WORK INSTRUCTION: Here is the task for the records below: repeat exactly the lines from the one with "arguments still fit." to the one with "9. Is that pair", both included, and nothing else.

RECORDS PROVIDED:
= = =
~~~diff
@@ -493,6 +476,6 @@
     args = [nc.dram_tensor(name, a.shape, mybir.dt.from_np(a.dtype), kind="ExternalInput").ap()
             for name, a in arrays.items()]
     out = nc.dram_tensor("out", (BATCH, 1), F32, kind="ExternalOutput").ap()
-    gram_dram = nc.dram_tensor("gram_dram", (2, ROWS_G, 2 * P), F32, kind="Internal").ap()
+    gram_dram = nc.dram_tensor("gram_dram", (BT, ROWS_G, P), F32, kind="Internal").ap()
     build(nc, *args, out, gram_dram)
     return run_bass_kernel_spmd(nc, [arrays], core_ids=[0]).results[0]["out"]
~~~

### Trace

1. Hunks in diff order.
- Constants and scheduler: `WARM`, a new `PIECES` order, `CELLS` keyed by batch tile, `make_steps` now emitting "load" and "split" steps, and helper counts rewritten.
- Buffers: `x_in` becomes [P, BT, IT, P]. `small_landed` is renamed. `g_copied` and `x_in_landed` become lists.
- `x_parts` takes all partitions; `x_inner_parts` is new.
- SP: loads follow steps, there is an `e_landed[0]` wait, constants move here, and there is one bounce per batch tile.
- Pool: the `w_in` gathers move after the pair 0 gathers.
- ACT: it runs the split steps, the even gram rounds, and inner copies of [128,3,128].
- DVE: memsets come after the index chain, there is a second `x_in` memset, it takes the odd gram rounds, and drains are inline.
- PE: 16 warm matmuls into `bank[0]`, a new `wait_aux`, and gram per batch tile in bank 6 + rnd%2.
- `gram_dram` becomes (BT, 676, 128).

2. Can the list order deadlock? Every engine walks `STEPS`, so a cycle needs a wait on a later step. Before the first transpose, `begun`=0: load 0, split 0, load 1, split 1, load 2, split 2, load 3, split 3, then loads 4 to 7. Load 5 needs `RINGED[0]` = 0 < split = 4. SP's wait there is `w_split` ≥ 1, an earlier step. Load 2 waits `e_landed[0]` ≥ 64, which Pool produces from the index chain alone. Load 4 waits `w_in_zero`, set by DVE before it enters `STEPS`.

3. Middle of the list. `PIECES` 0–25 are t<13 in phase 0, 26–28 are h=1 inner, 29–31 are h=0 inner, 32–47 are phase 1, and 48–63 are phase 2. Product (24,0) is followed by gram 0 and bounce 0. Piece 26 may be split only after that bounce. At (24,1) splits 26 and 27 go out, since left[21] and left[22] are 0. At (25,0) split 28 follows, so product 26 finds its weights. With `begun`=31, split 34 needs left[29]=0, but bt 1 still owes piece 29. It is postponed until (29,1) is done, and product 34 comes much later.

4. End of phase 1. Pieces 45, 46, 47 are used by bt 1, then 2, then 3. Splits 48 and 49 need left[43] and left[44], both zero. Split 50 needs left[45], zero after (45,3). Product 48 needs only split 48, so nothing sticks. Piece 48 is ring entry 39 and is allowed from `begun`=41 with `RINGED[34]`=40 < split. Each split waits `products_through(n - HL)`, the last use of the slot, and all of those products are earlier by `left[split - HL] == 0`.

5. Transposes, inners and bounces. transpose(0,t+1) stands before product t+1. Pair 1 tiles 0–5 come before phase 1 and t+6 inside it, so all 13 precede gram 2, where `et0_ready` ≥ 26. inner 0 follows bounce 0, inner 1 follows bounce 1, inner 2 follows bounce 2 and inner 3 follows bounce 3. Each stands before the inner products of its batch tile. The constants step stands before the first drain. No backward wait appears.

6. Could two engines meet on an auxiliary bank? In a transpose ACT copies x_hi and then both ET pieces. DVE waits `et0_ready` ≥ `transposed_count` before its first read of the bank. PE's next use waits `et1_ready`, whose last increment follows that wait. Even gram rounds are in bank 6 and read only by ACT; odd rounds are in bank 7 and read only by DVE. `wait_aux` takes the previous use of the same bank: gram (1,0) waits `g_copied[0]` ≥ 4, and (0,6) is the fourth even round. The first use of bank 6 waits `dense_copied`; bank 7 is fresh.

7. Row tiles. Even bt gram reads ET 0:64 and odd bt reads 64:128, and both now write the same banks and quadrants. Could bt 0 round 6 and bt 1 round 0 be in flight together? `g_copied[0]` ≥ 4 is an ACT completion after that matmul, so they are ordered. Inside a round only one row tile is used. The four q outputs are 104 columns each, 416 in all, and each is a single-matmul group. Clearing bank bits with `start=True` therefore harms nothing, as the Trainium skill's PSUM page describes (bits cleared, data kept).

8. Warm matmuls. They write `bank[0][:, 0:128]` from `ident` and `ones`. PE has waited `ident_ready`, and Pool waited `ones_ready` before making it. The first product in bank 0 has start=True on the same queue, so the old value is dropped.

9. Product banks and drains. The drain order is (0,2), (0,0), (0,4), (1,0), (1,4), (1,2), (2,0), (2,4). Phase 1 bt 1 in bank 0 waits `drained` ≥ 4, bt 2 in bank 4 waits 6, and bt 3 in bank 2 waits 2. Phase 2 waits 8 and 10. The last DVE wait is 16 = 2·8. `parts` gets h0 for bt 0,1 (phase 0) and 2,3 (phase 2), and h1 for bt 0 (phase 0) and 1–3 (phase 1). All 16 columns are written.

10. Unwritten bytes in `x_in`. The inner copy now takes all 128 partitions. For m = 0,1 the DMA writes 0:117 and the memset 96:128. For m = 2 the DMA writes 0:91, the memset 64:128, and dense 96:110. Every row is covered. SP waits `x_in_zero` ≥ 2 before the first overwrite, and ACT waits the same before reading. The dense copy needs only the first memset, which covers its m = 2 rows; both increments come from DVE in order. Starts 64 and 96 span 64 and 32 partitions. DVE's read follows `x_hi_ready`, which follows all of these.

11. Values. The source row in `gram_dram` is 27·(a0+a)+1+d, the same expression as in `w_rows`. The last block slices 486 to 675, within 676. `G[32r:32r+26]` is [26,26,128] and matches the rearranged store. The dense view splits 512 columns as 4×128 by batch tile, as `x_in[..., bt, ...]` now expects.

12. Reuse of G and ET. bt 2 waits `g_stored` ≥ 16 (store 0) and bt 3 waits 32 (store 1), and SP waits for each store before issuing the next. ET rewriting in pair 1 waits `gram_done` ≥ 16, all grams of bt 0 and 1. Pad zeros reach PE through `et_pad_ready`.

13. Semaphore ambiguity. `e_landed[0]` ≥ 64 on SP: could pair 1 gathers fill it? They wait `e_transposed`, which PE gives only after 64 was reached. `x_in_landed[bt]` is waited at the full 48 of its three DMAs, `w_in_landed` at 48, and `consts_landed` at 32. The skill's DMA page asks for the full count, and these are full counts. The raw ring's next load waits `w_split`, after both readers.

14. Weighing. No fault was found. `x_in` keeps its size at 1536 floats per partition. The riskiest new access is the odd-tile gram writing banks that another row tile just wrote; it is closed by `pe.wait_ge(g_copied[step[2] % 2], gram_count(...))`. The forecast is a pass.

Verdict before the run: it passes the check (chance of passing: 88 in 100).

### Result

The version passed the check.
= = =
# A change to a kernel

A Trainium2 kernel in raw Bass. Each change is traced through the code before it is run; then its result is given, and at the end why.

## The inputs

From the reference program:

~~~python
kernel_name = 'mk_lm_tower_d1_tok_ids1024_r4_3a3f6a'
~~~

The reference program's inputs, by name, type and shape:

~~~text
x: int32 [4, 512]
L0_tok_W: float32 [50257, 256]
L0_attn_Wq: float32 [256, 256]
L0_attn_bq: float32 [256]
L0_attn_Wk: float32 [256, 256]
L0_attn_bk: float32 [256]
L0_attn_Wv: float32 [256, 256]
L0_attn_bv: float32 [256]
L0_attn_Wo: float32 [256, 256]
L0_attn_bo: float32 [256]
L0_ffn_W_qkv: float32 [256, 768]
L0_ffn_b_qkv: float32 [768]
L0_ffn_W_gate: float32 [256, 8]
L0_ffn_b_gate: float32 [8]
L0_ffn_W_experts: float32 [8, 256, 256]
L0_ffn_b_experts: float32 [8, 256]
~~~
= = =
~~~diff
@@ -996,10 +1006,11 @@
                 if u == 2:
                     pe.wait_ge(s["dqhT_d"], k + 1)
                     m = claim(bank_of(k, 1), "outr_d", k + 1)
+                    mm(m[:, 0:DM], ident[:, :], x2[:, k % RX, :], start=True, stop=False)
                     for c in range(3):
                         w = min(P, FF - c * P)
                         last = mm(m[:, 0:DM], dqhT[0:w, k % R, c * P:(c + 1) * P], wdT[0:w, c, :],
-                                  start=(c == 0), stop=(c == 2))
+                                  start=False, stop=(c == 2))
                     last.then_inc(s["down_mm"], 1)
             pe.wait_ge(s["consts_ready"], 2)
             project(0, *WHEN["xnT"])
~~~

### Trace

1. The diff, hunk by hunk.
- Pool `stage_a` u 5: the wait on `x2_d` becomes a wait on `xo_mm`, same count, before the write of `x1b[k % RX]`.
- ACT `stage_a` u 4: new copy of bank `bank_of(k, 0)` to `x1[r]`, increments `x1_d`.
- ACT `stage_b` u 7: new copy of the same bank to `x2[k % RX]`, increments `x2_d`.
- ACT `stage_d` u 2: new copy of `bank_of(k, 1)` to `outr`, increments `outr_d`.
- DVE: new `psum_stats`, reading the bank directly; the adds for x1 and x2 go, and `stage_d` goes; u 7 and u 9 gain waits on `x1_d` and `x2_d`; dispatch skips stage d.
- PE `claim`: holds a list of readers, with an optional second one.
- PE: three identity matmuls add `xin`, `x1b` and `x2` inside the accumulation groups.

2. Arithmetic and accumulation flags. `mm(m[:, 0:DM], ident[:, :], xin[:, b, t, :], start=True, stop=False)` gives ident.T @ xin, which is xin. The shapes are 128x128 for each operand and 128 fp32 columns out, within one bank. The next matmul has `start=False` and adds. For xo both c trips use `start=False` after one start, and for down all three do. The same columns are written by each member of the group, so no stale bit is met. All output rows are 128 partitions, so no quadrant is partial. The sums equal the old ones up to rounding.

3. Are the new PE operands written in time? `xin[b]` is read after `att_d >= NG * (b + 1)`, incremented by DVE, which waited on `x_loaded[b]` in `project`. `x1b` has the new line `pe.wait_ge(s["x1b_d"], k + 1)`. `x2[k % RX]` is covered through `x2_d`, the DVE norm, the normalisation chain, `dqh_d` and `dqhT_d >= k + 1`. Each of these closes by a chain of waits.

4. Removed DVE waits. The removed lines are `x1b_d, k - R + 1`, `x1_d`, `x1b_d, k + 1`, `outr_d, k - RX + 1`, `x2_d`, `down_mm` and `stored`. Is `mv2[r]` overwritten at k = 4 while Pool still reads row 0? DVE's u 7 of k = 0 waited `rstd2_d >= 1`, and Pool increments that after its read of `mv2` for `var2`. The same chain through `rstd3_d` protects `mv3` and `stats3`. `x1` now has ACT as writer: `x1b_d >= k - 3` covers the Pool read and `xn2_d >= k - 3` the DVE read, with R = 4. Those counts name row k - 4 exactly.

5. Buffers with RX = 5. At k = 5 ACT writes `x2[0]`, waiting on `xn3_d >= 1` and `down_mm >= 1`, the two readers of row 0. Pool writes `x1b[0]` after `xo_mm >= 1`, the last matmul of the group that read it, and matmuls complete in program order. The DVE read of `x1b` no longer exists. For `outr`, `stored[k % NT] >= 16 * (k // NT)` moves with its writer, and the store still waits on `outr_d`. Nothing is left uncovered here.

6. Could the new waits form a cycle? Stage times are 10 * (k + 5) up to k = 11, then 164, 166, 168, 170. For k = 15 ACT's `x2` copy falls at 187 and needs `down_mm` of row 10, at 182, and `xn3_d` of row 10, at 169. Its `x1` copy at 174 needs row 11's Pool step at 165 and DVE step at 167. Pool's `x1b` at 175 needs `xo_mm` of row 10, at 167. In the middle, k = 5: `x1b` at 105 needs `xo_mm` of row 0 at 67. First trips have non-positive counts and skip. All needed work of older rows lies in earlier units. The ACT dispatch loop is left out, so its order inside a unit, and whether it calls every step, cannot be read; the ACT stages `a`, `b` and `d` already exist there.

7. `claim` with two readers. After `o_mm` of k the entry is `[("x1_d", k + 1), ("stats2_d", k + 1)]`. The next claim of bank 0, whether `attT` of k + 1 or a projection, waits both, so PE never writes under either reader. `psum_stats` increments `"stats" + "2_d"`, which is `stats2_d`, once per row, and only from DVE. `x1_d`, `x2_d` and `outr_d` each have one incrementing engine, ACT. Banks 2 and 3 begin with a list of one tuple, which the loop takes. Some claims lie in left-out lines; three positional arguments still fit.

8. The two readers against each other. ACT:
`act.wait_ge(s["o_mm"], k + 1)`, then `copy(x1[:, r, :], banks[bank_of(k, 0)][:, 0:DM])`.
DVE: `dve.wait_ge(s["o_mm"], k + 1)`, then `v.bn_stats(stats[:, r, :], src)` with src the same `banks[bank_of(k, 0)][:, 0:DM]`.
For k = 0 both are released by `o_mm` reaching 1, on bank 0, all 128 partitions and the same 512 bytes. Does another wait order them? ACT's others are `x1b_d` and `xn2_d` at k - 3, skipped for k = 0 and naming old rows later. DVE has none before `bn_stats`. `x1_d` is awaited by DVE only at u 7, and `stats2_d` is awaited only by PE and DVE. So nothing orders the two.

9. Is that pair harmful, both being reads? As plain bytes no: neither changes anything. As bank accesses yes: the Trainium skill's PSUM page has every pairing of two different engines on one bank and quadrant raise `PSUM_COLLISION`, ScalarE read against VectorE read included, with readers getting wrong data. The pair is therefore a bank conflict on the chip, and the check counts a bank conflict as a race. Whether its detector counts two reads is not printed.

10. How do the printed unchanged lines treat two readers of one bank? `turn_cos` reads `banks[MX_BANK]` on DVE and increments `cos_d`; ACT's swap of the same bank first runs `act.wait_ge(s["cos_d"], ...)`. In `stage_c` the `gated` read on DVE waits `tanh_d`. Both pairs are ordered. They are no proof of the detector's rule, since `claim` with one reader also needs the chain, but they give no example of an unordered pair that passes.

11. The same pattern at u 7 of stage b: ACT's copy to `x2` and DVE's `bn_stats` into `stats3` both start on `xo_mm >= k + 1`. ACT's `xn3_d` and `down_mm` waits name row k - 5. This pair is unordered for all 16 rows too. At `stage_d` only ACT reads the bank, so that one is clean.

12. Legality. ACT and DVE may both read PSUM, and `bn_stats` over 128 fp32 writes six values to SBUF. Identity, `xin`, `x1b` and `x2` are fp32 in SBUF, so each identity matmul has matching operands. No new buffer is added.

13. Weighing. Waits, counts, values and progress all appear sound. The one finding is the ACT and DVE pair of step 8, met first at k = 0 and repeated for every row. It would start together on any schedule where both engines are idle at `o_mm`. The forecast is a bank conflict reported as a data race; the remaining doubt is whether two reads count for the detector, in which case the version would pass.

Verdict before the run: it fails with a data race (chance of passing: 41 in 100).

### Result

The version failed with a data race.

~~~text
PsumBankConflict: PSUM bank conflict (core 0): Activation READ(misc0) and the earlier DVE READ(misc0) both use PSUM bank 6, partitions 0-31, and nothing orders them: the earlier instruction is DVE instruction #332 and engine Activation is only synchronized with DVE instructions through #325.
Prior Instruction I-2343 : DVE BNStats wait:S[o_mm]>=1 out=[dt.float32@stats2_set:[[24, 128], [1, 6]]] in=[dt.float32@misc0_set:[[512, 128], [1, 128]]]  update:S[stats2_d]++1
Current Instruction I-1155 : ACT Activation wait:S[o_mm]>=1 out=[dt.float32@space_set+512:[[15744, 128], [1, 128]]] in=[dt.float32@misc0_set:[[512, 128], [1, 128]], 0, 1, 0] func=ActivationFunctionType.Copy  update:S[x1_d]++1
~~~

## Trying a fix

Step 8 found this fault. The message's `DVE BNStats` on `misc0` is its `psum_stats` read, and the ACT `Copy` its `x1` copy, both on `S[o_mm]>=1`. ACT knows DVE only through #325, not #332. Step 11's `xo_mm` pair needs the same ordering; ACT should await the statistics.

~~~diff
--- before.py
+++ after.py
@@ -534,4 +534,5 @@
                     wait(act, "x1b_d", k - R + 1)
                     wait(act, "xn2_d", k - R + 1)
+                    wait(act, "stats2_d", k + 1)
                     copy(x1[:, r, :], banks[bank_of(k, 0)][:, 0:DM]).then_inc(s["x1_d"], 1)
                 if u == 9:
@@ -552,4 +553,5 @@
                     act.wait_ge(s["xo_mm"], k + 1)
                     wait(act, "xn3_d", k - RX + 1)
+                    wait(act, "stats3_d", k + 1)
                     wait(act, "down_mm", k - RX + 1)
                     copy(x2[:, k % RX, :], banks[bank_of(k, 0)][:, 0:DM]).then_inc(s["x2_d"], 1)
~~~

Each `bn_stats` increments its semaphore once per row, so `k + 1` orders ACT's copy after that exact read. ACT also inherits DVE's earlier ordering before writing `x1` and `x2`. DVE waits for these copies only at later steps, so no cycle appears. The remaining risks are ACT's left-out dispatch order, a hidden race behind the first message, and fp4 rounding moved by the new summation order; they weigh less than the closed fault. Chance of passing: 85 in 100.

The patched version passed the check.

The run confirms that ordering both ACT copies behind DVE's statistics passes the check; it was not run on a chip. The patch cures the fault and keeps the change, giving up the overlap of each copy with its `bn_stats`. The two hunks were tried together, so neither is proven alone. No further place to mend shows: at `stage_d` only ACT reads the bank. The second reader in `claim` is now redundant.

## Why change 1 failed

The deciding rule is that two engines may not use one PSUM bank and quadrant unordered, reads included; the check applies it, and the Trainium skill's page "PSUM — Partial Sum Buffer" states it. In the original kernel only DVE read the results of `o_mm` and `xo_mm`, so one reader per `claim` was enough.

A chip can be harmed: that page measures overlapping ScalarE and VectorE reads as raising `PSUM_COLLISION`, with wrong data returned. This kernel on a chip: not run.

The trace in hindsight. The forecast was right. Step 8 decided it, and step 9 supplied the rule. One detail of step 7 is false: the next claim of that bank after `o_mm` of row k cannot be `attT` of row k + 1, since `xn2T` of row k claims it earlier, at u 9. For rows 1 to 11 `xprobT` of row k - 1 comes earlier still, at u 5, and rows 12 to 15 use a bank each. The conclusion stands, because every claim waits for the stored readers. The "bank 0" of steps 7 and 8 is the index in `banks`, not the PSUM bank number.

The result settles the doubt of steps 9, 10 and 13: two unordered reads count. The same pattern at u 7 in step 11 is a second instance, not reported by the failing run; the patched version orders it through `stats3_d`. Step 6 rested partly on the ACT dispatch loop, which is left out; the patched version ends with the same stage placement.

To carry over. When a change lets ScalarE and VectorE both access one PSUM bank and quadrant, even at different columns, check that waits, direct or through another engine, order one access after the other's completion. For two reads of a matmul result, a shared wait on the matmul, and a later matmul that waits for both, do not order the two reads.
= = =
EXERCISE RESULT:
7. `claim` with two readers. After `o_mm` of k the entry is `[("x1_d", k + 1), ("stats2_d", k + 1)]`. The next claim of bank 0, whether `attT` of k + 1 or a projection, waits both, so PE never writes under either reader. `psum_stats` increments `"stats" + "2_d"`, which is `stats2_d`, once per row, and only from DVE. `x1_d`, `x2_d` and `outr_d` each have one incrementing engine, ACT. Banks 2 and 3 begin with a list of one tuple, which the loop takes. Some claims lie in left-out lines; three positional arguments still fit.

8. The two readers against each other. ACT:
`act.wait_ge(s["o_mm"], k + 1)`, then `copy(x1[:, r, :], banks[bank_of(k, 0)][:, 0:DM])`.
DVE: `dve.wait_ge(s["o_mm"], k + 1)`, then `v.bn_stats(stats[:, r, :], src)` with src the same `banks[bank_of(k, 0)][:, 0:DM]`.
For k = 0 both are released by `o_mm` reaching 1, on bank 0, all 128 partitions and the same 512 bytes. Does another wait order them? ACT's others are `x1b_d` and `xn2_d` at k - 3, skipped for k = 0 and naming old rows later. DVE has none before `bn_stats`. `x1_d` is awaited by DVE only at u 7, and `stats2_d` is awaited only by PE and DVE. So nothing orders the two.

9. Is that pair harmful, both being reads? As plain bytes no: neither changes anything. As bank accesses yes: the Trainium skill's PSUM page has every pairing of two different engines on one bank and quadrant raise `PSUM_COLLISION`, ScalarE read against VectorE read included, with readers getting wrong data. The pair is therefore a bank conflict on the chip, and the check counts a bank conflict as a race. Whether its detector counts two reads is not printed.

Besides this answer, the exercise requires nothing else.